I feel like I’ve just gotten started; how can CCK2011 be ending? I’m going to argue two contradictory perspectives on timing here because I keep waffling between them; then I’m going to finish up by promoting the idea that George and Stephen shouldn’t facilitate CCK next time but instead form a granny cloud of well-wishers.
Why CCK2012 should be longer
The next iteration of CCK should last for 18 weeks. With the lengthened time comes more opportunity to engage at a deeper, ongoing level with the materials that we have been given and that we’re finding on our own. The reading list may end up being filled with the same content, but some of that content—perhaps most especially the readings at the beginning that are quite dense and set up the course—could be spread out a bit to give us time to digest.

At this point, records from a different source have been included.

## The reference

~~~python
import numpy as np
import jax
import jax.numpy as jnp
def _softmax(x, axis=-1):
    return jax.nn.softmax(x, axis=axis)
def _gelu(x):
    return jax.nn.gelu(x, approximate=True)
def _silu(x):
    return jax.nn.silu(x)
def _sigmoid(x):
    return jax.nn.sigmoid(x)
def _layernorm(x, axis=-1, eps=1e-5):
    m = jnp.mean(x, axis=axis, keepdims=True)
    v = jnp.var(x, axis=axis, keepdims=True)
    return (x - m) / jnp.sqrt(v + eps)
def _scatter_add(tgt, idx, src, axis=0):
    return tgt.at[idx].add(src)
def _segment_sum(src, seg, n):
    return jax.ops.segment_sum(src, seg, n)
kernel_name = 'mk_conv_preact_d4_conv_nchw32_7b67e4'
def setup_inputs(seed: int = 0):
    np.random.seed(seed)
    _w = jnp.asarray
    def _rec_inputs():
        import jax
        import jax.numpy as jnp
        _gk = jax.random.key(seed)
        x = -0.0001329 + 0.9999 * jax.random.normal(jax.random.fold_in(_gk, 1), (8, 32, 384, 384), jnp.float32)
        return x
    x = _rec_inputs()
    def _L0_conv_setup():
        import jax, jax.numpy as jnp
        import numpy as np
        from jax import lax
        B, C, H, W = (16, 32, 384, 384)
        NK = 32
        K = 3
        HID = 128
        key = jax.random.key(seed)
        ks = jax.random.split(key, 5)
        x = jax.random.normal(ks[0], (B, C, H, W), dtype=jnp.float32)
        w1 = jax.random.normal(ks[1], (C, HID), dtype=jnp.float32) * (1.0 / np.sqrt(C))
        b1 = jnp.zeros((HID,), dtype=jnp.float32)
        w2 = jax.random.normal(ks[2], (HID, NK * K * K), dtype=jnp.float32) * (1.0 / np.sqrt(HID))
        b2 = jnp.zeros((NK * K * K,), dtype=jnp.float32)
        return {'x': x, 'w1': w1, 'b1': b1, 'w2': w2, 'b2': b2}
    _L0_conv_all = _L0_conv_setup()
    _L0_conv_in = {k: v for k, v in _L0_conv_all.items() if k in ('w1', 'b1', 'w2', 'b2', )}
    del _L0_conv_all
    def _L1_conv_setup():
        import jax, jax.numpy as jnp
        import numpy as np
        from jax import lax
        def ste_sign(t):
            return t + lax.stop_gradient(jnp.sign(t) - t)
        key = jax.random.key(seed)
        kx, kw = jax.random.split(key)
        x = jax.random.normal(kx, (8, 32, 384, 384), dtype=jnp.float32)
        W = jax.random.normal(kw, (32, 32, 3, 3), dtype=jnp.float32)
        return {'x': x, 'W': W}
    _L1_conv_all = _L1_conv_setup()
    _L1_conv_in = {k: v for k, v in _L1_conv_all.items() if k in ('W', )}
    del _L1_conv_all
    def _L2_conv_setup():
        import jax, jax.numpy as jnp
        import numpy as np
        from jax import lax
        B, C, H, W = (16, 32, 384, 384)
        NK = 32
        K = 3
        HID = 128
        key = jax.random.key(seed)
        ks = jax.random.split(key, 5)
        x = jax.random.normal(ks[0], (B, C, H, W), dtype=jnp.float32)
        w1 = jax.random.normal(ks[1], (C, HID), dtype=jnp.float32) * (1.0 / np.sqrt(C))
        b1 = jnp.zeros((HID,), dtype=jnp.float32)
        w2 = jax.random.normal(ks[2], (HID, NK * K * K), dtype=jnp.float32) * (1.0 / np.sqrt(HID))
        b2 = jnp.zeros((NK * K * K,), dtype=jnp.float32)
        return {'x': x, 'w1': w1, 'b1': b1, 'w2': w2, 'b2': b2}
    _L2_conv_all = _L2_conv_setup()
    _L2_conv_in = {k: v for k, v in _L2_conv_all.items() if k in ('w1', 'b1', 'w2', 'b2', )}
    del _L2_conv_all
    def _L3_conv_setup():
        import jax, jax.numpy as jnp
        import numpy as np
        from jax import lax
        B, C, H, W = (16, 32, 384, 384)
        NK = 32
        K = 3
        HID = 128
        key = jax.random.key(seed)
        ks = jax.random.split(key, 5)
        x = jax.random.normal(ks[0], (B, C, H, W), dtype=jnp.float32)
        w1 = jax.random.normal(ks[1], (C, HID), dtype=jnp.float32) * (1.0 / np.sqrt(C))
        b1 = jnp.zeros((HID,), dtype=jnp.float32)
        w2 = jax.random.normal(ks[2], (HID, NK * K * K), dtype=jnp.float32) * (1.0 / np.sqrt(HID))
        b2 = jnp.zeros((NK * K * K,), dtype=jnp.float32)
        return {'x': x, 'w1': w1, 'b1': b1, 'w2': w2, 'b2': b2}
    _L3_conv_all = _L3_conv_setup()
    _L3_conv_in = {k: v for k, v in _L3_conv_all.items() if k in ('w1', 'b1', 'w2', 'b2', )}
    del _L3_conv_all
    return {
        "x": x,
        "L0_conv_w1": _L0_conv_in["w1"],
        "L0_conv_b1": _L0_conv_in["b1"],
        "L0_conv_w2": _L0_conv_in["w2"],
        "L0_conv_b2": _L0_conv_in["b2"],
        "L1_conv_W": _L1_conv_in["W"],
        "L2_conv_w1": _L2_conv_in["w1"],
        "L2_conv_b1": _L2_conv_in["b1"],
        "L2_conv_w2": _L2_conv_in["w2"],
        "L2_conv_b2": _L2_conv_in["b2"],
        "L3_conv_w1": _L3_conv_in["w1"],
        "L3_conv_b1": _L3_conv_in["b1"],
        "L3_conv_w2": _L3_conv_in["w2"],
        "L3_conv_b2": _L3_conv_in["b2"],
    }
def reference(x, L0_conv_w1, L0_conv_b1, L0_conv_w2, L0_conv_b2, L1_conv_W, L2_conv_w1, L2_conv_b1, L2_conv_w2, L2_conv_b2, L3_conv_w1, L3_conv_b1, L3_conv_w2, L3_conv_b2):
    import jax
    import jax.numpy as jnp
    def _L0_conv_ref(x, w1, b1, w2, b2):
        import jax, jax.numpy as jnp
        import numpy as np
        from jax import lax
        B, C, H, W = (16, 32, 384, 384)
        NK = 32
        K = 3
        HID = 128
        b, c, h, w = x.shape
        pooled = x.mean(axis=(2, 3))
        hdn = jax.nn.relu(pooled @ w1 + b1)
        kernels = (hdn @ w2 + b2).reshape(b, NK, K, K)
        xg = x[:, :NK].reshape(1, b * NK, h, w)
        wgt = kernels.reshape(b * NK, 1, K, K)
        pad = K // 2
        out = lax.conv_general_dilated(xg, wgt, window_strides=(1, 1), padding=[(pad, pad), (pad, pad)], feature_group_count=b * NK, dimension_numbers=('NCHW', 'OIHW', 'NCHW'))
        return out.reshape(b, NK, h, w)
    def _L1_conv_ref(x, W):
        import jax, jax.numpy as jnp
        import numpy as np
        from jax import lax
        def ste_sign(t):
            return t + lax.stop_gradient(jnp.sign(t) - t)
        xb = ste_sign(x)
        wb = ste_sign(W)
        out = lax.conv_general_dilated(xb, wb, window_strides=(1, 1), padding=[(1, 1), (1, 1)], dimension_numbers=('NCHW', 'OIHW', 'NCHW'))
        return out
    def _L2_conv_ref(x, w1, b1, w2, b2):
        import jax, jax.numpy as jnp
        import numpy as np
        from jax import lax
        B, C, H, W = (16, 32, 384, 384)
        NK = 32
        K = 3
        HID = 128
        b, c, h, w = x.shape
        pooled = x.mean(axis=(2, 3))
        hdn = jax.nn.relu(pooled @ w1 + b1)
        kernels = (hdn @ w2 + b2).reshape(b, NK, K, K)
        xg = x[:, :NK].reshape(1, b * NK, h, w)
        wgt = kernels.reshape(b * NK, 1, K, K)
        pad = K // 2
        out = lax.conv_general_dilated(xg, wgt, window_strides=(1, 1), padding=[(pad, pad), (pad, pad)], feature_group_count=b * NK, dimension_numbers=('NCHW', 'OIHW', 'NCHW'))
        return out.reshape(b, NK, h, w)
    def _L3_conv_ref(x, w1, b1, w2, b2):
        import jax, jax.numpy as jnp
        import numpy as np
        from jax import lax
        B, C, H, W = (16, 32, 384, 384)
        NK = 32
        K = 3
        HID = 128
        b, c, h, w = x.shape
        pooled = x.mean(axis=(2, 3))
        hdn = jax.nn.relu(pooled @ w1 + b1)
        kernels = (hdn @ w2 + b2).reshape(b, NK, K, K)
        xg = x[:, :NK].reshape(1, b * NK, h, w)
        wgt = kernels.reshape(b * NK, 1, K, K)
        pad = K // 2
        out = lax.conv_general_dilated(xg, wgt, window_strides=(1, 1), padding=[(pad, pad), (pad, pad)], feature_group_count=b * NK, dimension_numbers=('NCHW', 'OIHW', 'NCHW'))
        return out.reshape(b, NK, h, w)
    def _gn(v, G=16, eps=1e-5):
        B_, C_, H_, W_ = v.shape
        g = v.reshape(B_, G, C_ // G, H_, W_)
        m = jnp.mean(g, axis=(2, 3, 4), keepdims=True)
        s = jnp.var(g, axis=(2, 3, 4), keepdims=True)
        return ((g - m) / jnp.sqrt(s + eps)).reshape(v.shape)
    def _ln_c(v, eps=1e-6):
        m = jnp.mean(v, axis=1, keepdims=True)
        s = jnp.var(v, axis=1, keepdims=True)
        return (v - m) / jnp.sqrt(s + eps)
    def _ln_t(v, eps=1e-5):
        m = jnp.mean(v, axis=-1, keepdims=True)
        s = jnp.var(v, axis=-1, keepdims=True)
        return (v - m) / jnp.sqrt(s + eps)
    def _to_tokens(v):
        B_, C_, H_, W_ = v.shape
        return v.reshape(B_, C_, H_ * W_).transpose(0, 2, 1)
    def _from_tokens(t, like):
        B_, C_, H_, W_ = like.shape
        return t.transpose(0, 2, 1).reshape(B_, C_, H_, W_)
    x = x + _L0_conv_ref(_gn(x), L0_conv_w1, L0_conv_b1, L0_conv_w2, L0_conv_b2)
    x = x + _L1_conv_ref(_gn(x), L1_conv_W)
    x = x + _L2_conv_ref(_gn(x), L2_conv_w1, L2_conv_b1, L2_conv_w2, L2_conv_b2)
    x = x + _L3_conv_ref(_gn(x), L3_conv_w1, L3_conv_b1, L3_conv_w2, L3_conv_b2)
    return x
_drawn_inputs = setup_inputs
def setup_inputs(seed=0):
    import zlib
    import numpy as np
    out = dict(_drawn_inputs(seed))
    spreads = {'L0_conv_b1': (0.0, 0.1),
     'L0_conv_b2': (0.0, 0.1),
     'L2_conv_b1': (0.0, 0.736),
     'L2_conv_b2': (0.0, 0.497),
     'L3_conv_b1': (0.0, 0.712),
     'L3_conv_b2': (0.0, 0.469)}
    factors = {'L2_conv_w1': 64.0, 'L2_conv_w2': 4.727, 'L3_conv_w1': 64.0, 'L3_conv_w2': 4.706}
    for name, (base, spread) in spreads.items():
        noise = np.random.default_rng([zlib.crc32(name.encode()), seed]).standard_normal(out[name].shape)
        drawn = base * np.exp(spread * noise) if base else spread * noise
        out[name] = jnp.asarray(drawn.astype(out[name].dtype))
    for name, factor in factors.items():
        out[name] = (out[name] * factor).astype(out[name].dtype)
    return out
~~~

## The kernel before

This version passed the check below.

In graduate school, courses were 3-4 hours long each week, with intense discussions of what we were reading; that gave me the opportunity to carve out time to talk about the materials and really shake down what I thought about them and how I could use them. The hourlong discussions on Elluminate do not grant us a lot of time (although I hear the FaceBook group has online discussions that go deeper than what we’re able to achieve on Elluminate) and at least a third of them are about listening to guest speakers. Don’t misread me: I love those. But I would have enjoyed, say, another hour after Cable Green’s presentation to talk about all the information he gave us about the work he’s doing. And blogging, which I’ve tried for the first time for this course, doesn’t give the same sustained conversation as real life can.
And because this is not graduate school, which some of us may be used to, having a longer course may allow us to settle into the format before the course starts winding down. I know that just a couple weeks ago was the start of feeling like I had a rhythm to my work for the course: after reading the materials over the weekend, I check the Daily, go to the CCK site to navigate the blog posts and pull out what interests me, read it, click links in it, click around looking for new stuff, etc., on Tuesdays in preparation for Wednesday’s online session. On Thursday or Friday I might start a blog post about it (some of which have never been posted for general consumption).
In addition, a longer course would have allowed a few lulls along the way. Perhaps the Week 4 dropoff in participation could be planned for and accommodated; that is, at Week 5 we take a break to chew over things a bit so that at Week 6 we’re reenergized and raring to go. At Week 10 or 12, same thing. At that point, too, we could have a break to start thinking of our final projects and what we want to create as our artifact for the course. Right now I want more mulling time to think about my project, but I’m running out of days.
Why CCK2012 should be shorter
The next iteration of CCK should last for six weeks and should cull down the weekly readings into two at the most. This gives participants, most of whom are working adults, the time to use those limited readings to jump into their own explorations of content. Exploring on one’s own, making those connections to what you find, is an important part of the experience of a distributed course. Shorter, intense bursts of energy and activity are the way that some people approach a new learning opportunity. I have seen adult learners obsess about a topic, say kabuki theater or bonsai (I’m using my husband as an example here), and gorge on every piece of information they can find…and then move on to a new intensity.
A shorter CCK would also allow a more intense focus for the time we do share. The fourth week dropoff in participation has been mentioned in writings about MOOCs, and I think that with a finish line more closely in sight at six weeks, people may be more likely to pull up their big girl panties and keep up the intensity. For instance, these last 3 weeks or so, my life has been crowding in on any time I can dedicate to this experience. Many people’s initial enthusiasm cools a bit, not because they’re not interested but because the experience is now more “known” than it was before.
In addition, I think a shorter course would help the facilitators manage their time and efforts, too. They could give it more attention knowing that there is a shorter range of time that it will take and could arrange it to happen during part of a year that is for them not as busy with other commitments. A longer break between courses also allows them to help find/foment new content that they could bring back to the learning experience.
Lighten the load
I think I could also write about Why CCK2012 Should Be Taught by a Different Team. Not because George and Stephen didn’t do a good job, but because in that way not only is the course content and participation distributed but also the teaching is distributed. That’s not really a radical model; we did that a lot in graduate school, where each week a student was responsible for leading the discussion about whatever we were doing. They’ve done the course; they’ve collaborated to make it work three times now. Perhaps a cohort of former students could take on its next design and delivery? We could scope for new materials, especially out of the artifacts of prior courses, or create what we think we might need. Six or seven people could take different microtopics and continually develop them.
That way, Stephen and George could swoop in periodically and give us all a cheer. I’ve written about granny clouds before, and Stephen and George could visit our blogs as benign mentors just to say “Hi. I stopped by to see that you’re writing about really interesting things. Keep it up, and best wishes!” They could see the course morph into something they hadn’t expected, perhaps. Alternatively, they could lurk under assumed identities and stir things up a bit by disagreeing with everything.